Look through the data below, and copy each line that carries the word "eyes".

=== Section Start ===

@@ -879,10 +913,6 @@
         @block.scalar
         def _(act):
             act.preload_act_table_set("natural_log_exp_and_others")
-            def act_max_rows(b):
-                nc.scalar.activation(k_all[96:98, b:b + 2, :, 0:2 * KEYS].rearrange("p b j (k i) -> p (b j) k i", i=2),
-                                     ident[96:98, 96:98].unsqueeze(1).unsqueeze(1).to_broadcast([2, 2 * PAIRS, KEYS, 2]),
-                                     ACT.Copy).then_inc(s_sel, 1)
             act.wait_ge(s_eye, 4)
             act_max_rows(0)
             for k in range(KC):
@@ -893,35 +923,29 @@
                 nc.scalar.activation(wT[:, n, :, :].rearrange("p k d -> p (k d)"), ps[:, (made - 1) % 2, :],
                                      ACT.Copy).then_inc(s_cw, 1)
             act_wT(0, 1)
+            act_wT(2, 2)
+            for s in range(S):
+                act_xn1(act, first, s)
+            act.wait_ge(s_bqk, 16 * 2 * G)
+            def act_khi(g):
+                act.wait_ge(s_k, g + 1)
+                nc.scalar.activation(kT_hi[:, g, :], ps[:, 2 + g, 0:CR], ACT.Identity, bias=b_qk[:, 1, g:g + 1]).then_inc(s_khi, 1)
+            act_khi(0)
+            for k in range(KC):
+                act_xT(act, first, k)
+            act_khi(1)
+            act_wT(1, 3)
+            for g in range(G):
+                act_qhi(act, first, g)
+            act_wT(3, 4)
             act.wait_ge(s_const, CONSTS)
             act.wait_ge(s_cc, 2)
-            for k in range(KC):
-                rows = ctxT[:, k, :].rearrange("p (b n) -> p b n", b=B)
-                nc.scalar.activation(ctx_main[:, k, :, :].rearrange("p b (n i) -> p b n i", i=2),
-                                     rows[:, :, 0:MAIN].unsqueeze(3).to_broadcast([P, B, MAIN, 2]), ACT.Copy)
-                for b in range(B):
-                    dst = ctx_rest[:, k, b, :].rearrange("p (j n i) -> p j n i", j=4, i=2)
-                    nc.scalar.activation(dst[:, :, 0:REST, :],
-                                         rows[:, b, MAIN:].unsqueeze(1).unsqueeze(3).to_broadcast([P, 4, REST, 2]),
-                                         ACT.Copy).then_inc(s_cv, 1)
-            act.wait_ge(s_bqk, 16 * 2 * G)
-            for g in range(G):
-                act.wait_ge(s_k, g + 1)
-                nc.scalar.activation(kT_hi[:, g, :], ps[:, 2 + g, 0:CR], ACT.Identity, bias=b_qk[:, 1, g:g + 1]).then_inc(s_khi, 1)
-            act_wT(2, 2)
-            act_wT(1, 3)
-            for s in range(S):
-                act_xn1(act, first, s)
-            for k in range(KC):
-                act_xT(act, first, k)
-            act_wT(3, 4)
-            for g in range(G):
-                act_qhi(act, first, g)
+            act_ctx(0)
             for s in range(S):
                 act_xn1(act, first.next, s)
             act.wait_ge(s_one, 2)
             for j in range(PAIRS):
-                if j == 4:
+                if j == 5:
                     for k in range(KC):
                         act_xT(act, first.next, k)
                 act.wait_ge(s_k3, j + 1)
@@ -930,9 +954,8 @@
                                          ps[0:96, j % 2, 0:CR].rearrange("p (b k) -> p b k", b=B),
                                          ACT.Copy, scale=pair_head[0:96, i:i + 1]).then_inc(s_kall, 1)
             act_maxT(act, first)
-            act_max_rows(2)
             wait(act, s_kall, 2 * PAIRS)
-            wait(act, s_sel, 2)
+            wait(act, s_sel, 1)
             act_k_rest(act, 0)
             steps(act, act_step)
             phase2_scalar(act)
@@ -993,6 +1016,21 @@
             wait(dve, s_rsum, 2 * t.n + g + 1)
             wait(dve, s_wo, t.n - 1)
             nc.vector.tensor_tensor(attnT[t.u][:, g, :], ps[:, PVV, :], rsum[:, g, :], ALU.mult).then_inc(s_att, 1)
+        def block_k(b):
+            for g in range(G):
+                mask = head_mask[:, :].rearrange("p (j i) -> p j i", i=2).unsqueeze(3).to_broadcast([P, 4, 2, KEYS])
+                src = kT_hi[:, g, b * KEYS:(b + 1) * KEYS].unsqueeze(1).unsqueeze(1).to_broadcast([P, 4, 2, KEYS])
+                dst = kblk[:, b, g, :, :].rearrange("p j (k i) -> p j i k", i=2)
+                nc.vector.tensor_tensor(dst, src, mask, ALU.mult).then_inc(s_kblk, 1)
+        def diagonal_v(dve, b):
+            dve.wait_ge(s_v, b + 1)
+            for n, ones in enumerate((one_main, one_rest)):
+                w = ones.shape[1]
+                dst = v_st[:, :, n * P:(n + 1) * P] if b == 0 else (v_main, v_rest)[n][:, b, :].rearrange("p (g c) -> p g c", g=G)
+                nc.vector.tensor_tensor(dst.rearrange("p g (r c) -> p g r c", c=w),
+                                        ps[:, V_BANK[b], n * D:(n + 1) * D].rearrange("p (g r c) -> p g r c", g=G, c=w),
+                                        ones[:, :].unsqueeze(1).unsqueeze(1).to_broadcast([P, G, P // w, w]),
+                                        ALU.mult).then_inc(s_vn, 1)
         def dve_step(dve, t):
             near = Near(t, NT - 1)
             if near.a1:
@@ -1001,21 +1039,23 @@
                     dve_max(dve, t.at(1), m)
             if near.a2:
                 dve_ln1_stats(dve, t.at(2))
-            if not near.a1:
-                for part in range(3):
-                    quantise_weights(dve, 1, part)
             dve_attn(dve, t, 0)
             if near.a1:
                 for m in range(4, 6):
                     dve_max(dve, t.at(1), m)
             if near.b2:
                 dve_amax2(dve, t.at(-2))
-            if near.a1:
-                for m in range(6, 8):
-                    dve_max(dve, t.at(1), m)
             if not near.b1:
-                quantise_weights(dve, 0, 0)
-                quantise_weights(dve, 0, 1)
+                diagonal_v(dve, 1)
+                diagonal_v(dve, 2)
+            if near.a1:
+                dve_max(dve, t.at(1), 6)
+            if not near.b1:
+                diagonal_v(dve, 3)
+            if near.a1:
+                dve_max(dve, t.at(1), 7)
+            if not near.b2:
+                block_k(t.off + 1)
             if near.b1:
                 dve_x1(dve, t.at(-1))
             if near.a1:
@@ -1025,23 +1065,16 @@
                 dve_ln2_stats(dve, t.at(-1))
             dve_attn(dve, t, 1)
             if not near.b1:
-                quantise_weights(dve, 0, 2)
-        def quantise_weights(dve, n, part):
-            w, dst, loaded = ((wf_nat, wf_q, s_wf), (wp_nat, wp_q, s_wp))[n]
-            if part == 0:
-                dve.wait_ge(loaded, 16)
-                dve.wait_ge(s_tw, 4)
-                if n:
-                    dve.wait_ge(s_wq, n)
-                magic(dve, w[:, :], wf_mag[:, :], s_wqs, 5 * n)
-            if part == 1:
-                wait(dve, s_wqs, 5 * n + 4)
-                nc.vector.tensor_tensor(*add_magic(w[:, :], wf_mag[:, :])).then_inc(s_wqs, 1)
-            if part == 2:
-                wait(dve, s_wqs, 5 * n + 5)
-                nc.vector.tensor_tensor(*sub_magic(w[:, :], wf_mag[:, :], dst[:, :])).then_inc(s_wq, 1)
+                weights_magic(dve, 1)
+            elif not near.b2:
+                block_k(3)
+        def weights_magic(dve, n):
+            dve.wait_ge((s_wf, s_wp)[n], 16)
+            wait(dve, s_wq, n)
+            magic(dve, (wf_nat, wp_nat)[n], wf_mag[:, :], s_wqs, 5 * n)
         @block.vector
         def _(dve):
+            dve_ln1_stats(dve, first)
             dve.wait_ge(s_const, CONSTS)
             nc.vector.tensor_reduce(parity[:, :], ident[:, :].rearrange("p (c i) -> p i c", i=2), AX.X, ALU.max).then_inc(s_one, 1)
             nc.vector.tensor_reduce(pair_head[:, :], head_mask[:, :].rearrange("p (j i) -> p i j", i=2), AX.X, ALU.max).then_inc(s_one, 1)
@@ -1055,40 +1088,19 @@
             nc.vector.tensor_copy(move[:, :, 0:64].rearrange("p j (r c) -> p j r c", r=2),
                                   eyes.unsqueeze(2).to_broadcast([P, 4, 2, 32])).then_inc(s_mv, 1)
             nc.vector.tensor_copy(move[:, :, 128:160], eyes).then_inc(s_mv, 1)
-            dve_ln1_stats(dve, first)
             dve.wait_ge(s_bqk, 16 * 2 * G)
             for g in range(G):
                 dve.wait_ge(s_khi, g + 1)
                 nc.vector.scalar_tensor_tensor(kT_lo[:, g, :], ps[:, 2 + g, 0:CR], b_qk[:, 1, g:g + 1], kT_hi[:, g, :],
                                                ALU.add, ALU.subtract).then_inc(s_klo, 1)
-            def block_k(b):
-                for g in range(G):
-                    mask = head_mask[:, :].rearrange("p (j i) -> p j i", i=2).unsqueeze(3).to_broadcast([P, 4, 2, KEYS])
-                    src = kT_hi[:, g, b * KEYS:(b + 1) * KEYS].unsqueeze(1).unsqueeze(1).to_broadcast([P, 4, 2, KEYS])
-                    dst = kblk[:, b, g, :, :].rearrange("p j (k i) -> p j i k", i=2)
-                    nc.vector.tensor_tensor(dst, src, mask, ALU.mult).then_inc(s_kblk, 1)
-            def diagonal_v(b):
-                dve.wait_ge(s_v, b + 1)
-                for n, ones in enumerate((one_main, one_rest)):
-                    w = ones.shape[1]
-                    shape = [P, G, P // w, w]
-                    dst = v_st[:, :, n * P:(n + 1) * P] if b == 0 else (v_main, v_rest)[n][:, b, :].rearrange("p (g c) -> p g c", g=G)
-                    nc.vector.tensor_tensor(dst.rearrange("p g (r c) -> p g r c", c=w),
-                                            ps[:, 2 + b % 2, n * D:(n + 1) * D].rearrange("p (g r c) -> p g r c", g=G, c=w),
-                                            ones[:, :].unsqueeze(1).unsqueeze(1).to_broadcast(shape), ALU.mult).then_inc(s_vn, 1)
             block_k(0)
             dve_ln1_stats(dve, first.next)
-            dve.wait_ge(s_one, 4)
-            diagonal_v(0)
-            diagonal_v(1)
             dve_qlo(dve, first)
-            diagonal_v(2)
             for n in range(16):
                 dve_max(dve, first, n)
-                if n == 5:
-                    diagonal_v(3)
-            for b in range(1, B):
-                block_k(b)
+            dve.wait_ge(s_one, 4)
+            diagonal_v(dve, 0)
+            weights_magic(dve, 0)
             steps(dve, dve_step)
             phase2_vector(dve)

=== Section End ===

[SOLVED PROBLEM]:
                                   eyes.unsqueeze(2).to_broadcast([P, 4, 2, 32])).then_inc(s_mv, 1)
             nc.vector.tensor_copy(move[:, :, 128:160], eyes).then_inc(s_mv, 1)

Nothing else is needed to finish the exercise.